The Fair Market Value determined in such manner shall be final, binding and conclusive on all
parties.

(o) “Incentive Bonus”: An Award granted pursuant to Section 8 of the Plan.

(p) “ISO”: An Option intended to qualify as an “incentive stock option,” as defined in
Section 422 of the Code or any statutory provision that may replace such Section and designated
as an incentive stock option by the Committee.

(q) “Officer”: An officer of the Company or its Subsidiaries meeting the definition of
“officer” in Rule 16a-1(f) (or any successor provision) promulgated by the Commission under the
Exchange Act.

(r) “NQSO”: An Option not intended to be an ISO and designated as a nonqualified stock
option by the Committee.

	 	(s)	 	“Option”: Any ISO or NQSO granted under the Plan.

(t) “Participant”: An officer or other employee of or Consultant to the Company or any of
its Subsidiaries who has been granted an Award under the Plan.

(u) “Performance Measures”: The Performance Measures described in Section 9.1 of the Plan.

(v) “Performance Period”: For the purposes of the grant of Performance Shares, the time
period during which the applicable performance goal(s) must be met.

(w) “Performance Shares”: An Award granted pursuant to Section 7 of the Plan.

(x) “Plan”: This The Shaw Group Inc. 2001 Employee Incentive Compensation Plan, as the same
may be amended from time to time.

(y) “Related”: (i) In the case of an SAR, an SAR that is granted in connection with, and to
the extent exercisable, in whole or in part, in lieu of, an Option or another SAR; and (ii) in
the case of an Option, an Option with respect to which and to the extent an SAR is exercisable,
in whole or in part, in lieu thereof, has been granted.

(z) “Restricted Stock”: Shares which have been awarded to a Participant under Section 6
hereof.

(aa) “Restriction Period”: The time period during which Restricted Stock awarded under the
Plan must be held before it becomes fully vested, unless additional conditions have been placed
upon the vesting thereof.

(bb) “SAR”: A stock appreciation right awarded to a Participant under Section 5.3 hereto.

(cc) “Shares”: Shares of the Company’s authorized but unissued or reacquired no par value
per share common stock, or such other class or kind of shares or other securities as may be
applicable pursuant to the provisions of Section 4.4 hereof.

(dd) “Subsidiary”: Any “subsidiary corporation” of the Company, as such term is defined in
Section 424(f) of the Code.

3. Participation.

Participants shall be selected by the Committee from the officers (whether or not they are
directors), employees of the Company or its Subsidiaries (either full or part-time) and
Consultants.

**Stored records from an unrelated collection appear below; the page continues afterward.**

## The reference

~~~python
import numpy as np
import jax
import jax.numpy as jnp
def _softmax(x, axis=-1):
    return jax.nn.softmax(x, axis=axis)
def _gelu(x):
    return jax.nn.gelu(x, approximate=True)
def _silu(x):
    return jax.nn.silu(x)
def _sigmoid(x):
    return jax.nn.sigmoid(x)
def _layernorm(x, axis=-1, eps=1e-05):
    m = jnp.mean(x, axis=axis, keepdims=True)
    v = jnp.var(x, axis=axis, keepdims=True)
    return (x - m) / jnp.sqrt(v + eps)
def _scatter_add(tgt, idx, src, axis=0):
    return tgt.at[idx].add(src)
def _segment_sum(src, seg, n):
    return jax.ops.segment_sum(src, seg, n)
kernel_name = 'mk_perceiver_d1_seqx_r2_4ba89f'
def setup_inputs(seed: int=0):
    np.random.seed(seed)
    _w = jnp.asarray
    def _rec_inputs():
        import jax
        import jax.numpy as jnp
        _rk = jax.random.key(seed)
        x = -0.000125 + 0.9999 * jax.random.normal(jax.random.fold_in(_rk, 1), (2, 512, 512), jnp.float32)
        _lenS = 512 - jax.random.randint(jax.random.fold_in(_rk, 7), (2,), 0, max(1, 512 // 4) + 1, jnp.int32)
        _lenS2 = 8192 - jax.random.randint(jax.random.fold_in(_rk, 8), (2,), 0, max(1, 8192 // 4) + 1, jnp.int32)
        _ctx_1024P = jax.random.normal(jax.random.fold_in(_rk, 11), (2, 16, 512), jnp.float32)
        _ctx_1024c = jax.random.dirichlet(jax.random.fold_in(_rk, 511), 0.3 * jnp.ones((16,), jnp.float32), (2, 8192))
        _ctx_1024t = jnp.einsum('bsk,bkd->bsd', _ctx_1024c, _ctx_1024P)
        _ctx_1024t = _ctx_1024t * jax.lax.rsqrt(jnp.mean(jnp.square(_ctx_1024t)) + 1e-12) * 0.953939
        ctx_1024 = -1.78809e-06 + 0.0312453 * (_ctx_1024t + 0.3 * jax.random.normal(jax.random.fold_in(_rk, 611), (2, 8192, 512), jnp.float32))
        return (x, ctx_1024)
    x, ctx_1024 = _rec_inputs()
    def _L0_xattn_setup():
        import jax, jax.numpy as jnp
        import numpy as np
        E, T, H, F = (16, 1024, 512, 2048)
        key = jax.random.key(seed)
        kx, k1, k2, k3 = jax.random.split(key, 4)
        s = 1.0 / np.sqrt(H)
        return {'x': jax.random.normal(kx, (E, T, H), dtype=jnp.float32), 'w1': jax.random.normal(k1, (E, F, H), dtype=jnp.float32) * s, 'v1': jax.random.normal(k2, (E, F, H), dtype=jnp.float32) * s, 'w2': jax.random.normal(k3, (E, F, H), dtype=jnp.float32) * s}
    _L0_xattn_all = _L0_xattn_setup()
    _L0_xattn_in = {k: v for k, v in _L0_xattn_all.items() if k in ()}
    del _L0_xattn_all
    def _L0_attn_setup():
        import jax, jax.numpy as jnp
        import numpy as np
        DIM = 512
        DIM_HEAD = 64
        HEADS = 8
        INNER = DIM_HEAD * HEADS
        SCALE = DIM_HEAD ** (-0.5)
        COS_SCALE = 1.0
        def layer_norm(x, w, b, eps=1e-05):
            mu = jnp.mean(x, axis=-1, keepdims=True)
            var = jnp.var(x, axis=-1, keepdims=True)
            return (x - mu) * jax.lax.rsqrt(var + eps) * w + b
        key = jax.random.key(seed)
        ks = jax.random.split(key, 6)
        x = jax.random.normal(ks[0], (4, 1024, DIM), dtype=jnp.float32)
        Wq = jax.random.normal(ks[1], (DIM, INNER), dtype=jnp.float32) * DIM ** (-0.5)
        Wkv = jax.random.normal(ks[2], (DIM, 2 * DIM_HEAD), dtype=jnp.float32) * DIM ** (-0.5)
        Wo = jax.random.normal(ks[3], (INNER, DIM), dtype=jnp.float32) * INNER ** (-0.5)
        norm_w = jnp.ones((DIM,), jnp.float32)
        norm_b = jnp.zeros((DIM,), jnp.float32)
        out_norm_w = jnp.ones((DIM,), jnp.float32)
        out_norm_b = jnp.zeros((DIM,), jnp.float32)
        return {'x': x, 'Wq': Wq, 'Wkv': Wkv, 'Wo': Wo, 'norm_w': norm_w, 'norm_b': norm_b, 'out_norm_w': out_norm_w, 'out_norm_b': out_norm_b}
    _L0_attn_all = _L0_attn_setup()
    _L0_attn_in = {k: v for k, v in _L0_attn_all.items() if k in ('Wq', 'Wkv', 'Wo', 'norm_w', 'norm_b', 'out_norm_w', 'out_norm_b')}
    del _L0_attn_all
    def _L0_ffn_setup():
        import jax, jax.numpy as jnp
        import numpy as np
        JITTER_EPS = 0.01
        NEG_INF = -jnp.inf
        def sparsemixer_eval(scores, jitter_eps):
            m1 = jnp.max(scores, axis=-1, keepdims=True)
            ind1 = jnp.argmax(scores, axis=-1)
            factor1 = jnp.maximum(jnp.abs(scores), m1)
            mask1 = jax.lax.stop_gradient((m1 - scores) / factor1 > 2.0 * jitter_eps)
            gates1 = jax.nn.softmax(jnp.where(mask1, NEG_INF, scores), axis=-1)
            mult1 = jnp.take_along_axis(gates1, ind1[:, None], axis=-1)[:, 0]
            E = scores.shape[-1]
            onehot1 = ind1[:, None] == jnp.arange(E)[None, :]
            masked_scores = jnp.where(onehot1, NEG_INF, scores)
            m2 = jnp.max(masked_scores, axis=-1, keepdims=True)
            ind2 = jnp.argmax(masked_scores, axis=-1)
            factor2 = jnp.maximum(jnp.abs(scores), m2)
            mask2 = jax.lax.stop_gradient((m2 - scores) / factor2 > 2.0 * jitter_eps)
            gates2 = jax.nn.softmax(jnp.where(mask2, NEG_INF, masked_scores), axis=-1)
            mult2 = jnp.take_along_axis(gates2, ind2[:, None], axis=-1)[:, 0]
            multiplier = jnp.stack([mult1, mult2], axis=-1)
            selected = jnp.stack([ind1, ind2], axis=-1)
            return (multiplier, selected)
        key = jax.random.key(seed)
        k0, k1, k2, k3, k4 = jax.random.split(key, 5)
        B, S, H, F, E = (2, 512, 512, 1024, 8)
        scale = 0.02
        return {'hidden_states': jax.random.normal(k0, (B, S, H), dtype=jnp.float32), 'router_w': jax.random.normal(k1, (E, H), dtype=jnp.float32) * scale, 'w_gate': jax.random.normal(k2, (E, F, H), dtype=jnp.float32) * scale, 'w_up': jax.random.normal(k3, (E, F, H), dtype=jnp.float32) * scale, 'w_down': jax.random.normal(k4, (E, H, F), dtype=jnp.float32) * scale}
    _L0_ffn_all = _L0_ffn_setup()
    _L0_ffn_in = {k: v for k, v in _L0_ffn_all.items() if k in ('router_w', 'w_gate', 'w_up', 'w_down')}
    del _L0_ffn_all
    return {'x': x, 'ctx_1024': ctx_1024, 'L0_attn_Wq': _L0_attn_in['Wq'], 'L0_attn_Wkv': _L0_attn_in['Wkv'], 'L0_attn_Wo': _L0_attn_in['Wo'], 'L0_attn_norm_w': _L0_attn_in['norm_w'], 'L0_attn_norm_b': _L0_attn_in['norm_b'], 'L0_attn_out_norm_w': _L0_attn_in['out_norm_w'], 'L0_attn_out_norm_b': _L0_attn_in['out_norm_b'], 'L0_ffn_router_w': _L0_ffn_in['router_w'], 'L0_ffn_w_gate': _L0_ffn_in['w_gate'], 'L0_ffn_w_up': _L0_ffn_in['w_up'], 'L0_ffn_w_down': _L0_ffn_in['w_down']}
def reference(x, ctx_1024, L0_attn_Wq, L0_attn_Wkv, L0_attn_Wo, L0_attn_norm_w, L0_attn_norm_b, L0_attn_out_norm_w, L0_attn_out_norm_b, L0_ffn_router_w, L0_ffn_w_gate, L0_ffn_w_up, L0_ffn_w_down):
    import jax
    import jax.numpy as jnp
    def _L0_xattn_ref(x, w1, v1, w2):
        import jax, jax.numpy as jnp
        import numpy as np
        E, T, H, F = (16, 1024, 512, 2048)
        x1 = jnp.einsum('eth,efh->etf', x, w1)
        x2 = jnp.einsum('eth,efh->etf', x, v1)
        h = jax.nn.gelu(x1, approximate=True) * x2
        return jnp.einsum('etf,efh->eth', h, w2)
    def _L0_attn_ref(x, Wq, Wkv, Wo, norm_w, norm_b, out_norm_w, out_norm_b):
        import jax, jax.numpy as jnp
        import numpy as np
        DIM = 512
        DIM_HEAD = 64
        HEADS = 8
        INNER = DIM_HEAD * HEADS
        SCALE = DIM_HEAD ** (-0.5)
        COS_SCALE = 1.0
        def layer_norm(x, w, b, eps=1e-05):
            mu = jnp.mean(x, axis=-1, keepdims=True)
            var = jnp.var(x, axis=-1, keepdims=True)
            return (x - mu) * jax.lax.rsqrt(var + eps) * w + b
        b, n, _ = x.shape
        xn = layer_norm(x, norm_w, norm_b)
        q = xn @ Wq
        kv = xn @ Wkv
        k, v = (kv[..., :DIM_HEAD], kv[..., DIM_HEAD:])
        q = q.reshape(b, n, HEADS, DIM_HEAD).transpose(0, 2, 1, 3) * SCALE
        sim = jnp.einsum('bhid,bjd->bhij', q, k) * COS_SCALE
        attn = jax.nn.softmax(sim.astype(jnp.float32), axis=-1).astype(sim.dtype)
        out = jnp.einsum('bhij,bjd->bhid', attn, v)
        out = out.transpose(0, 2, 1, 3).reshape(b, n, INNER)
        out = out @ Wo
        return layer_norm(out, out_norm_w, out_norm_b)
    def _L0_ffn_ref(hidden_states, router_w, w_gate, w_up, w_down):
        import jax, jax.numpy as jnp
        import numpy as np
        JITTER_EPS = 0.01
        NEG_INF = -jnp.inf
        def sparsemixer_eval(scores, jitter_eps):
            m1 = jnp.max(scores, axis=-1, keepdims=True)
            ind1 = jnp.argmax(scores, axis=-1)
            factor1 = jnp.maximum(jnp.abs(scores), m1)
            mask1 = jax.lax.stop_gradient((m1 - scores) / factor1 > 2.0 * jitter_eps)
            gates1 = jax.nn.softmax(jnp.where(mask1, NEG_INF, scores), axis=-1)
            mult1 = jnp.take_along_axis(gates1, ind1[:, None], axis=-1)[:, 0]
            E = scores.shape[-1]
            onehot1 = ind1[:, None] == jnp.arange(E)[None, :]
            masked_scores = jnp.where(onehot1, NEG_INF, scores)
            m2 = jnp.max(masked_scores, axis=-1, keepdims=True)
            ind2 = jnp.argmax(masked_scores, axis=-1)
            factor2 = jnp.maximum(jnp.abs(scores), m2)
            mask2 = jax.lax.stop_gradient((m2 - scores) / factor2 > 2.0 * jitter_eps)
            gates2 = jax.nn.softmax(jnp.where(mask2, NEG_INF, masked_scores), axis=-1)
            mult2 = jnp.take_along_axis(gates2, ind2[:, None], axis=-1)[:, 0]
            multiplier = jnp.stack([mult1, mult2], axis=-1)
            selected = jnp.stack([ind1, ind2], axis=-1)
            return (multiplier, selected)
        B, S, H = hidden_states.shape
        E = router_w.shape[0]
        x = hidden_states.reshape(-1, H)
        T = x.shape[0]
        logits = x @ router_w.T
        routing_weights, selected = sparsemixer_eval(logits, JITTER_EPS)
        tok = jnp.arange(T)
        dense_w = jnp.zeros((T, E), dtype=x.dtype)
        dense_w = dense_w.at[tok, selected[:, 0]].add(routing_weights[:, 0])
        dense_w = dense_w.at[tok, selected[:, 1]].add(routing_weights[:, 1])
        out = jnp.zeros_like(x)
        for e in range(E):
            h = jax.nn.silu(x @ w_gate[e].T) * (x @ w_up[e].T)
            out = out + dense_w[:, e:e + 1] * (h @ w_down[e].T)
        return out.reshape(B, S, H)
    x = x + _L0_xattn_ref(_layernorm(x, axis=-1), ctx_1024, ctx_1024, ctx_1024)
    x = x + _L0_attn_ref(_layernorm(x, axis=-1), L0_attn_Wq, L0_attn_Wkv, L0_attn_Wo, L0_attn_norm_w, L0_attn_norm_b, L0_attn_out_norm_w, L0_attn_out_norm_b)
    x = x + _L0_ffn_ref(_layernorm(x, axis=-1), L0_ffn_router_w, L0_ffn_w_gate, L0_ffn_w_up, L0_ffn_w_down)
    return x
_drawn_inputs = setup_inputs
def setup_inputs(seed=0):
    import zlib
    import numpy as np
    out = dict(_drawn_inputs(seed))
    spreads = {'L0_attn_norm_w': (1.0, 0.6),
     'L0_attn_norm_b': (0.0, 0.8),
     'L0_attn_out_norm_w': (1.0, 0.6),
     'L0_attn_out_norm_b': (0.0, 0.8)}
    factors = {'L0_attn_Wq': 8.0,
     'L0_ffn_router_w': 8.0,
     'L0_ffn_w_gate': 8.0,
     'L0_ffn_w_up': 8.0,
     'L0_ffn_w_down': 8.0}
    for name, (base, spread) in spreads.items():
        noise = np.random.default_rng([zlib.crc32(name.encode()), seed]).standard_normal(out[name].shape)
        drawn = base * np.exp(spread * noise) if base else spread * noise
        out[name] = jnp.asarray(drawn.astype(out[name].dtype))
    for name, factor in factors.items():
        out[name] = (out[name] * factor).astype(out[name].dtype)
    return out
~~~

An Award may be granted to an employee, in connection with hiring, retention or
otherwise, prior to the date the employee first performs services for the Company or the
Subsidiaries, provided that such Awards shall not become vested prior to the date the employee
first performs such services.

4. Shares Subject to Plan.

4.1 Shares Subject to the Plan. The maximum number of Shares that may be delivered to
Participants and their beneficiaries pursuant to the Plan shall be equal to 9.5 million shares of
Common Stock. The limitations established by the preceding sentence shall be subject to adjustment
as provided in Section 4.4 of the Plan.

4.2 Accounting for Number of Shares. For purposes of determining the aggregate number of
Shares available for delivery to Participants pursuant to the Plan, any Shares granted under the
Plan which are forfeited back to the Company because of the failure to meet an award contingency or
condition shall again be available for delivery pursuant to new Awards granted under the Plan. Any
Shares covered by an Award (or portion of an Award) granted under the Plan, which is forfeited or
canceled, expires or is settled in cash, shall be deemed not to have been delivered for purposes of
determining the maximum number of Shares available for delivery under the Plan. Likewise, if any
Option is exercised by tendering Shares to the Company as full or partial payment in connection
with the exercise of an Option under this Plan or the Prior Plan, only the number of Shares issued
net of the Shares tendered shall be deemed delivered for purposes of determining the maximum number
of Shares available for delivery under the Plan. Further, Shares issued under the Plan through the
settlement, assumption or substitution of outstanding Awards or obligations to grant future Awards
as a result of acquiring another entity shall not reduce the maximum number of Shares available for
delivery under the Plan.

4.3 Maximum Total Option and SAR Awards. Notwithstanding the provisions of Section 4.1, over
the term of the Plan, the total number of Shares that may be issued upon exercise of all Options
and SARs granted under the Plan shall not exceed 9.5 million shares of Common Stock (as adjusted to
reflect a two-for-one Common Stock split distributed on December 15, 2000). The limitations in this
Section 4.3 shall be subject to adjustment as provided in Section 4.4 below.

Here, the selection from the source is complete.